Nous pourrions prolonger cette énumération. Vous pourriez vous-même, chacun, sur la base de vos réflexions et de vos vécus propres,  produire un énoncé plus pertinent des problèmes  qui nous étouffent et qui menacent nos générations futures.

Beaucoup parmi nous sommes de la génération « sortante » , comme beaucoup d’autres éminents haïtiens qui depuis plusieurs décennies, par leurs travaux d’écriture ou leurs actes d’engagement citoyen,  ont essayé, essaient encore de dire qu’il est possible que Haïti soit autrement, que le sous-développement chronique n’est pas un verdict sans appel, que la médiocrité dans la conduite des affaires publiques n’est pas une fatalité, que nos grands tenanciers du secteur des affaires ne sont pas condamnés à regarder Haïti comme le marché Croix des Bossales où on fait, durant la semaine, du commerce sans valeur ajoutée et Miami le pays où  on vit sa vraie vie de famille en weekend, que la société civile n’est pas nécessairement réductible à des agences de gestion de petits projets définis en fonction des paradigmes des  bailleurs de fonds, que les leaders d’opinion peuvent échapper à la captivité   du « zen » politique journalier  qui réduit l’information à des échanges de « sons de cloches » récurrents entre des politiciens incultes et à moralité douteuse, que les partis politiques et le Parlement ne sont pas condamnés à vivoter dans l’orbite du pouvoir exécutif à la recherche de restes, de miettes en provenance des ressources publiques dans l’usage desquels il est facile pour  l’Exécutif de se montrer généreux parce que ces ressources n’appartiennent pas en propre à ses gestionnaires.

Mais il est possible aussi – été c’est là le sens de cette interpellation- que les universitaires ne restent pas silencieux.

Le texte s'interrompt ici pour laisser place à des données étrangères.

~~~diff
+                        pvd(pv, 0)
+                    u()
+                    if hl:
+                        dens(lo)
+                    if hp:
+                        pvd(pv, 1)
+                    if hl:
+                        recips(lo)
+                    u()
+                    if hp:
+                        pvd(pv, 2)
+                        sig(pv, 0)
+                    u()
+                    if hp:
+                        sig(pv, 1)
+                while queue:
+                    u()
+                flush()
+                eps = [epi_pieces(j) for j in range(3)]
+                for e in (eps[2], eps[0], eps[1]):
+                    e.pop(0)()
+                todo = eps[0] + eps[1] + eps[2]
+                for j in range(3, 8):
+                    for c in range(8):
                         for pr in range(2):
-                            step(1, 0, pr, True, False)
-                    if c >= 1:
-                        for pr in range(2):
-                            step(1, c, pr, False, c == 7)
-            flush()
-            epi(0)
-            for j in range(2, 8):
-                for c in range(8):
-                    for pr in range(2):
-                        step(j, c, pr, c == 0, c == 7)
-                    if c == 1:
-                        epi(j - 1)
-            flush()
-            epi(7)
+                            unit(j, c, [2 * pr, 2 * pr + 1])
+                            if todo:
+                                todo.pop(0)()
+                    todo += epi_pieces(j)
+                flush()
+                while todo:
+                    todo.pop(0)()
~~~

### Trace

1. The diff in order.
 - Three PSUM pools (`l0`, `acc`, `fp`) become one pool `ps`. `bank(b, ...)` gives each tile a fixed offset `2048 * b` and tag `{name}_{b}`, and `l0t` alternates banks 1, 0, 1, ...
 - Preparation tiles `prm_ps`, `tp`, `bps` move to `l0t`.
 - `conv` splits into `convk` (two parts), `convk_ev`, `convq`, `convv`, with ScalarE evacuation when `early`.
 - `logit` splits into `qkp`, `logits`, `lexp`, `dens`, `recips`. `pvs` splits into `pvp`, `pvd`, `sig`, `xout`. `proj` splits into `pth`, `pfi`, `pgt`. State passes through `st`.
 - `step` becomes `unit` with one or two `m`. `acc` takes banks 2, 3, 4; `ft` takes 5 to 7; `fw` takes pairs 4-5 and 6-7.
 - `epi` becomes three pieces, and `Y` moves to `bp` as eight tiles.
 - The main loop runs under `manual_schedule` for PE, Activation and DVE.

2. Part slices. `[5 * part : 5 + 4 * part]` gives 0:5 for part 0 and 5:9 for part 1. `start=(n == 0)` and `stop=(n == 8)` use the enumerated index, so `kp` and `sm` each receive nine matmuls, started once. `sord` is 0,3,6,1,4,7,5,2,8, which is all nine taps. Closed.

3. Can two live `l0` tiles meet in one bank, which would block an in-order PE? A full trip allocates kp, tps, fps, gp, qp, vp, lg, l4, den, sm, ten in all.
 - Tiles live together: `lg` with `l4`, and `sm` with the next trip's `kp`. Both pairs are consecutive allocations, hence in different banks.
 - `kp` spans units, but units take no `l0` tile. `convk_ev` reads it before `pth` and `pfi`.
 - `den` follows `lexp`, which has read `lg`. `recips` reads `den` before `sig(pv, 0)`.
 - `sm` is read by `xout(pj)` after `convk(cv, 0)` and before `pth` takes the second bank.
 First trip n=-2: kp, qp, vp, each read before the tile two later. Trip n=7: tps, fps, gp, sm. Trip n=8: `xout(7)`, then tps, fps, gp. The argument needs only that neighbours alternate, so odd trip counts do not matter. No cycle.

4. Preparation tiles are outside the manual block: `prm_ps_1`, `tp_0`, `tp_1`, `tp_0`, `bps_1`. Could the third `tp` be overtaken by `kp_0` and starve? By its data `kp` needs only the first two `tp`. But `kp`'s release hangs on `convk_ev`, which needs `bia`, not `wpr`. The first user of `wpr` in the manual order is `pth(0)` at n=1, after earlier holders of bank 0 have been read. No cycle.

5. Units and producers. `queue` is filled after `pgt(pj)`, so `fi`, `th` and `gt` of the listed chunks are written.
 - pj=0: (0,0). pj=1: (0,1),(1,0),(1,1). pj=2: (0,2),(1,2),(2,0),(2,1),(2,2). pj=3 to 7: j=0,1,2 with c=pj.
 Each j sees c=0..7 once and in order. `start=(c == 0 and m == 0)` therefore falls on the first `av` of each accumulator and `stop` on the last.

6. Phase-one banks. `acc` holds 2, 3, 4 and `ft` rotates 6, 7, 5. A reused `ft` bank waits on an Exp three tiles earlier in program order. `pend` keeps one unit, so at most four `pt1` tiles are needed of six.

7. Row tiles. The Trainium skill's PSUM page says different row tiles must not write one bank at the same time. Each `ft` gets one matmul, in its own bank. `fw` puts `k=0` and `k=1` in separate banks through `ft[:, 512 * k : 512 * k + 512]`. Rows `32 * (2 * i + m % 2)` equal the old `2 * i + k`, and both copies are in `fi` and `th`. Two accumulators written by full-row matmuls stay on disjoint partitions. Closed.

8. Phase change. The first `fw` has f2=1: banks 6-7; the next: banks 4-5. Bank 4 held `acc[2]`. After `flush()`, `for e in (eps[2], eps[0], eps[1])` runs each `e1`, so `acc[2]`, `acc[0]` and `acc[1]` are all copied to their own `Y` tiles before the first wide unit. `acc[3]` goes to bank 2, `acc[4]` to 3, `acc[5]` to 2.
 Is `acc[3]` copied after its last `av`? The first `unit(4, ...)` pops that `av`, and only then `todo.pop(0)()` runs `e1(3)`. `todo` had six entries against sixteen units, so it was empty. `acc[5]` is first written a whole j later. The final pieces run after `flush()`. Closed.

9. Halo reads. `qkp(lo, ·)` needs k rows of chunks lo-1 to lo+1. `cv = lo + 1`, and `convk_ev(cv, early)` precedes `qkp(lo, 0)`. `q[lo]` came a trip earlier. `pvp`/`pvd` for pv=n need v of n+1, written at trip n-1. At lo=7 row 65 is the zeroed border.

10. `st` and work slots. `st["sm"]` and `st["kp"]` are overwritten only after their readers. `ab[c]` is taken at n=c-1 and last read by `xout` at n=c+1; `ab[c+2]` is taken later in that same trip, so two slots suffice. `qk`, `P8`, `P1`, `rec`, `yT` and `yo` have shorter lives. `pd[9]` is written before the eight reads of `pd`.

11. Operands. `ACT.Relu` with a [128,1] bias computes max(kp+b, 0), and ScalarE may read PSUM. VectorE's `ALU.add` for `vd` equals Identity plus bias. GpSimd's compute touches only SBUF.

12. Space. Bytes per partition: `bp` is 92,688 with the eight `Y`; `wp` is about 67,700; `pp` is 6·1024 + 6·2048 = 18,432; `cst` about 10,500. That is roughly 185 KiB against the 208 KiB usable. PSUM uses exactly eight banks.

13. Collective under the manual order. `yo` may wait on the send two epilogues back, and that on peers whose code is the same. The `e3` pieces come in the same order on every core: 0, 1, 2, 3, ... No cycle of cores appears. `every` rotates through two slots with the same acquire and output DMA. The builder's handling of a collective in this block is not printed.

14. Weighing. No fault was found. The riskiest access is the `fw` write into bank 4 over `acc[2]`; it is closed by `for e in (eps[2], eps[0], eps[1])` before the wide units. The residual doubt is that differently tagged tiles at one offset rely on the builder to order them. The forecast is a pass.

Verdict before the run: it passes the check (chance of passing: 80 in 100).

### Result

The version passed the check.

Il est possible qu’ils arrêtent de ruminer ou de rugir en cercles fermés en acceptant le fait accompli d’une société haïtienne en déconstruction  durable sous l’effet combiné  des médiocres et des étrangers.

C’est peut-être le moment de produire sur toutes ces questions un discours de fond, serein, scientifique pour éclairer les jeunes et témoigner, pour l’histoire, de notre passage sur cette terre, à ce moment précis où notre pays se trouve dans une situation difficile et complexe au point que les jeunes ne puissent plus rêver.

Cette réflexion et la parole qui peut en résulter doit se prémunir du piège de l’agenda partisan même s’il faut respecter le point de vue partisan et souhaiter même que les partis politiques apprennent à s’organiser de manière autonome sans faire dépendre leur lutte de l’ escarcelle de l’étranger ou des miettes de  l’Exécutif.

Si ces premiers constats,  par ailleurs assez  évidents,  vous interpellent, la démarche que je vous propose, est celle d’un engagement dans une réflexion sereine, véritablement universitaire, donc à l’abri des passions du militant, pour irriguer le milieu d’un discours autre, de propositions alternatives et peut-être- qui sait ?- au fil du temps,  d’un projet de société, co-produit avec l’ensemble des forces sociales du pays auxquelles il faudra alors s’ouvrir.

Comment aller plus loin ?

Approfondir et enrichir l’analyse amorcée ici tout en définissant clairement les objectifs que nous voulons poursuivre et les résultats que nous voulons atteindre ?

Un groupe de travail en charge de la préparation d’un Manifeste pour guider notre projet de réflexion engagée ?

Un secrétariat exécutif pour mettre au point le projet de structuration et d’organisation de notre espace de réflexion dans ses composantes logistiques, administratives et financières, sans oublier  un plan d’action avec ses exigences d’un calendrier, de prévisions de ressources etc?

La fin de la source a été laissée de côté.